News and Commentary Addressing the Next Patient Safety Emergency: Health Inequity

Social Medicine Consortium co-founder and Harvard Medical School assistant professor, Michelle Morse, MD, MPH, spoke to us about the importance of social medicine, its connection to health equity, and what medical schools need to do to better prepare students to ensure health care as a human right.

What is social medicine and what is its link to health equity?

Individualized biomedical approaches to poor health will never get us to optimal health for all humans around the world. Social medicine is about understanding how social, economic, and political conditions and decisions impact health, disease, and the practice of medicine. This includes understanding and fighting racism at all levels. Our goal at the Social Medicine Consortium is to foster conditions in which this understanding can lead to equitable care and healthier lives for all through structural change.

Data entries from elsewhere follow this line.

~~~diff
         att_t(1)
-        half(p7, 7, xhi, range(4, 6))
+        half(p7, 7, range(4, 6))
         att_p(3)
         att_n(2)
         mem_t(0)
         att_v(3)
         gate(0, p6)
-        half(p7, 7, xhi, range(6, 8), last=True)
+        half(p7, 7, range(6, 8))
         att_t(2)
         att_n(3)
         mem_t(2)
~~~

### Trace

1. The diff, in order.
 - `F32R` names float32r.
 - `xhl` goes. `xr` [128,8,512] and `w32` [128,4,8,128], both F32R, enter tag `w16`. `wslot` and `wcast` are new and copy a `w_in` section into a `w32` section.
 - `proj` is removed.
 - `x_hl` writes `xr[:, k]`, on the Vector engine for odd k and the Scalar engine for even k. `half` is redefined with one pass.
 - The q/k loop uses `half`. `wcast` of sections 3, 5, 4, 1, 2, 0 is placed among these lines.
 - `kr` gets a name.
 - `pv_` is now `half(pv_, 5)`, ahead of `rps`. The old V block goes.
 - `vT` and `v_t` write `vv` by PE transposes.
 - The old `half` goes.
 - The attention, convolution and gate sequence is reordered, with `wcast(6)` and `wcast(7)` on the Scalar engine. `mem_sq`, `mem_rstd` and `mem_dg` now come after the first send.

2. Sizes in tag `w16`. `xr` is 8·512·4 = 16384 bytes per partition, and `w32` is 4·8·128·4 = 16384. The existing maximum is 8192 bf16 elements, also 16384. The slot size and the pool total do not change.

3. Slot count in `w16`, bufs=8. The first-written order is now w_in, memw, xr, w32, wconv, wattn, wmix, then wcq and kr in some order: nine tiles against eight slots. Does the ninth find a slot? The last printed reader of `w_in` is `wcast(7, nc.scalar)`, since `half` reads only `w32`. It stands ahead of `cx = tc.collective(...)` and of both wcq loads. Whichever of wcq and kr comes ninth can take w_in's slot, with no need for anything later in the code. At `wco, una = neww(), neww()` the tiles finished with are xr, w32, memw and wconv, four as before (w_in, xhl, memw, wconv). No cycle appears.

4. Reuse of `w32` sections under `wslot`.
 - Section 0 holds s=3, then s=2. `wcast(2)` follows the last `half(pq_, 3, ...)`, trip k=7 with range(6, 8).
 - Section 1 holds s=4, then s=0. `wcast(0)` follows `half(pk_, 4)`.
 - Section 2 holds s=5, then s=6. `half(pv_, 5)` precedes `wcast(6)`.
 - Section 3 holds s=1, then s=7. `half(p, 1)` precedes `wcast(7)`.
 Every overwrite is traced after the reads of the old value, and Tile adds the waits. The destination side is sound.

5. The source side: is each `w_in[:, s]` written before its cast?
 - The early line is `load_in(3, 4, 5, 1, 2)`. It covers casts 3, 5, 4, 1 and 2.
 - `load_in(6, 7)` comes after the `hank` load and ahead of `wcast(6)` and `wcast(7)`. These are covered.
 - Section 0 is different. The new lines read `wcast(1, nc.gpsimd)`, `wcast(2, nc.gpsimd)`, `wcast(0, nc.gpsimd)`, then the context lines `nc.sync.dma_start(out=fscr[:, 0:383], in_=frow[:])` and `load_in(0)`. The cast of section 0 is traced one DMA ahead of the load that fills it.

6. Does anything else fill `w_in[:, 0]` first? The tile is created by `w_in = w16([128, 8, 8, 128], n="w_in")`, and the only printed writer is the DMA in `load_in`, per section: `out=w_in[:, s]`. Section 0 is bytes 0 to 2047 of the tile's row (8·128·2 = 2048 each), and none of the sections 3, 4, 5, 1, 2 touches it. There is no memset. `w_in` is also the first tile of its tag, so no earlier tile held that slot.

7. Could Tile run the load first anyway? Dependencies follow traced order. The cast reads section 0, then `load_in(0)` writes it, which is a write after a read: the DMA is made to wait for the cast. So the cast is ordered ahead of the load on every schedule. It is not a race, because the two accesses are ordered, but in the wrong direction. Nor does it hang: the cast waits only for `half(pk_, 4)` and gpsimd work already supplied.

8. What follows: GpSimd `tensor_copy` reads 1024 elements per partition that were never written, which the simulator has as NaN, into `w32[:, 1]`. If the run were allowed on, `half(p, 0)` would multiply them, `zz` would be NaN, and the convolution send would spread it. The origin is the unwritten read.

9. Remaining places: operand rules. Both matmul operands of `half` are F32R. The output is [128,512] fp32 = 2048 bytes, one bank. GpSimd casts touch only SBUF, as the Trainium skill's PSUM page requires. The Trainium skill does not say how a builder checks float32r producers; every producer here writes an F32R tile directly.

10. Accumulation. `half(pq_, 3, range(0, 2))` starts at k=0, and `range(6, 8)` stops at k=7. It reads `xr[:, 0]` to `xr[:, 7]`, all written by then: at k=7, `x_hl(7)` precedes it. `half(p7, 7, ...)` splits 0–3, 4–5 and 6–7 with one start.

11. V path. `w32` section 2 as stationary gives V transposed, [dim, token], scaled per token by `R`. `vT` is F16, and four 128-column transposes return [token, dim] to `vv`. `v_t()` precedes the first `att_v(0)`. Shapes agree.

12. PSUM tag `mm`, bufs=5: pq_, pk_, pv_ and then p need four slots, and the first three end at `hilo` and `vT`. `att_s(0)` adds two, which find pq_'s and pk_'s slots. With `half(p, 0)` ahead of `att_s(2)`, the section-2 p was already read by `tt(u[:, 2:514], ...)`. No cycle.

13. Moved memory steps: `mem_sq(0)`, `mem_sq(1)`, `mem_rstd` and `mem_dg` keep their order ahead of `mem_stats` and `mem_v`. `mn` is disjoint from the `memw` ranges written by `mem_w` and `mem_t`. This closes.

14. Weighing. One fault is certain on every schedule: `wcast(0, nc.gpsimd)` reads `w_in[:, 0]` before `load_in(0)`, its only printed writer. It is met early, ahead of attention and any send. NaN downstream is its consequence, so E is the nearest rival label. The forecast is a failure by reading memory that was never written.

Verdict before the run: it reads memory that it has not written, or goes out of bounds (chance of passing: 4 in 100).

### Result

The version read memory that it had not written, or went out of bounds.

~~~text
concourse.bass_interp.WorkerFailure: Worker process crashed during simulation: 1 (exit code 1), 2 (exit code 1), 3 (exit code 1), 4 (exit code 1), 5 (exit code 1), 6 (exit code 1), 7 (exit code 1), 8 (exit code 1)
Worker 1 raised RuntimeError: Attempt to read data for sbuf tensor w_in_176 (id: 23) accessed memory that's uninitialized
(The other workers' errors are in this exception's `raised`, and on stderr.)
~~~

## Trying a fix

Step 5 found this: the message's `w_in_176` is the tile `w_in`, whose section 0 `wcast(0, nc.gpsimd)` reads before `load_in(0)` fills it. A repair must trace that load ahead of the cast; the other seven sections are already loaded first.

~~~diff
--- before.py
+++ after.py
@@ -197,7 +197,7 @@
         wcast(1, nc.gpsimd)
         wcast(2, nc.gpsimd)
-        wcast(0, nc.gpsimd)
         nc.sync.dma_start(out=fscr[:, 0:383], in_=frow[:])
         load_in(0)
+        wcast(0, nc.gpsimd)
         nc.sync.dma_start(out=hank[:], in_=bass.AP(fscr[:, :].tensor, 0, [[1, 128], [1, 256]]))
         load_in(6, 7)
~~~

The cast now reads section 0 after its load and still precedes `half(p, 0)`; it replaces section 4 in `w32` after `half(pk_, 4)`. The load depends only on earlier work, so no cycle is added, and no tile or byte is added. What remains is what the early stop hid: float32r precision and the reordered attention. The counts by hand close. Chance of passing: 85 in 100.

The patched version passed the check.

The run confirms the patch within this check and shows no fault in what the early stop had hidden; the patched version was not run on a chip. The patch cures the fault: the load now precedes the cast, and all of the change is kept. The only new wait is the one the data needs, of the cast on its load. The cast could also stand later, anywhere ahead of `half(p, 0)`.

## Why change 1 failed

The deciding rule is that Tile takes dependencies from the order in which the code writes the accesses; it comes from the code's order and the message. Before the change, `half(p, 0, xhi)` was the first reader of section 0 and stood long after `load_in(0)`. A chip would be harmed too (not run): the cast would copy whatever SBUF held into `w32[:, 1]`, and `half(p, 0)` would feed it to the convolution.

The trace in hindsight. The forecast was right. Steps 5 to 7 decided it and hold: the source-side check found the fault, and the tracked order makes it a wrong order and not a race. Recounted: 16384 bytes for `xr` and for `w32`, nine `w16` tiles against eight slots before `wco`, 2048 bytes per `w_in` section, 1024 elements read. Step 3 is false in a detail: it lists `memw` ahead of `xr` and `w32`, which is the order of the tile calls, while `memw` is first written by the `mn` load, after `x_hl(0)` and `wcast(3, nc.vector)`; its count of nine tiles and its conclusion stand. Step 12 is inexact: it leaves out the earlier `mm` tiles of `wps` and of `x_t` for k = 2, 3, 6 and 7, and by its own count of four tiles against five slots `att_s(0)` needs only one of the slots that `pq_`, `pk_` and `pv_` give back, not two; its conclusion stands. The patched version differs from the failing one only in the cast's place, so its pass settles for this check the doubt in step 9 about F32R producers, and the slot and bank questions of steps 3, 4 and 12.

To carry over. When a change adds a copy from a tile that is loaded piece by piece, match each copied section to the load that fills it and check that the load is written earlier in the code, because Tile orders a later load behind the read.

Is medical education doing enough to teach students about social medicine and health equity? 

There is something missing in medical education today, an incompleteness when it comes to teaching students about the structural and social forces that cause poor health. The teaching and practice of social medicine should be a standard for health professions training in the U.S. and globally, but it’s not. Those of us working in this field see a real lack of connection between what we say our values are in medicine and what we do in practice. As medical professionals, we say ‘we believe everyone should have a chance to fulfill their potential and be as healthy as possible.’ We hear that in medical school and beyond. But too often it doesn’t play out in practice or in healthcare settings.

So, what should the medical education field be doing?

The medical education community is behind the curve when it comes to health equity. We should be emphasizing the teaching of health equity and social medicine within faculty development and ensuring that faculty have the skills to teach this to students. It’s time we more effectively operationalize our stated dedication to health care for all. We need a critical mass of faculty that is at ease teaching this and living this in practice.

How serious is this?

Health inequity is a patient safety emergency. Structural racism is a patient safety emergency. We need to urgently invest in training faculty how to use, teach, and live health equity. Health equity topics should not just be extracurriculars but required through integrating structural competency in medical school curricula and educational milestones. I think it should be mandatory in all years of school, put on par with anatomy and physiology or pharmacology. 

How are you helping to make that happen?

Our interdisciplinary team at the Social Medicine Consortium has developed a series of social medicine courses in Haiti, Uganda, and Minneapolis.  One of the tools we use is a primer called Liberation in the Exam Room: Racial Justice and Equity in Healthcare which was created by the Southern Jamaica Plain Health Center team. It’s about fostering a better understanding of the social and structural forces that drive health inequity and integrate that understanding into clinical encounters with patients. One of the things we highlight is the importance of medical students appreciating a community’s history and resources when interacting with patients. Understanding how a community views health practitioners, researchers, and healthcare settings based on historical experiences is important to providing optimal care and recognizing the root of things that influence health, such as trauma. What has stood out for me as a trainer is that it’s clear that our students are not prepared to take real social histories from patients. Conducting a physical exam is something they can easily do, but they lack the skills or training to bring a structural and social analysis into clinical care. This is one place where we’ve failed as educators. 

We need to teach students to go beyond asking questions of patients like ‘do you smoke, drink, do drugs?’ to asking these questions in a way that’s more explicit around identity and experiences of discrimination to establish a connection and forge trust. We should be asking things like ‘have you had a bad experience with the healthcare system?’ ‘Have you had a bad experience that is related to your race or related to your sexual identity or disability?’ Then we must move towards action through models like our Campaign Against Racism, called for by Dr. Camara Jones and implemented by the Social Medicine Consortium. Through the campaign, we have examined how racism operates in health care and built a transnational coalition across ten countries and 22 chapters to implement anti-racism actions in our schools, clinics, and hospitals.

Is there more urgency now than ever before for medical schools to do more?

I think medical school deans need to see this as an emergency. Our world is rapidly changing, becoming more interdependent and connected because of globalization and neoliberalism.  Medical educators are on a collision path of being completely disconnected with the future of our world if we don’t get it right. The good news is that I see young students, the next generation, who have taken up the charge of social medicine and are embracing the principles. That keeps me optimistic. We need to catch up. We can either get on board or be left behind.

Michelle Morse, MD, MPH, focuses on rethinking medical education and global health, and expanding the teaching of social medicine in medical schools globally. Dr. Morse is a social medicine course director at Harvard Medical School and co-founder of the Social Medicine Consortium, which aims to address the miseducation of health professionals on the structural and social causes of illness and build transnational coalitions for action.  An internal medicine hospitalist at the Brigham and Women’s Hospital in Boston, Dr. Morse also co-founded EqualHealth, an organization that focuses on advancing health professions education in Haiti.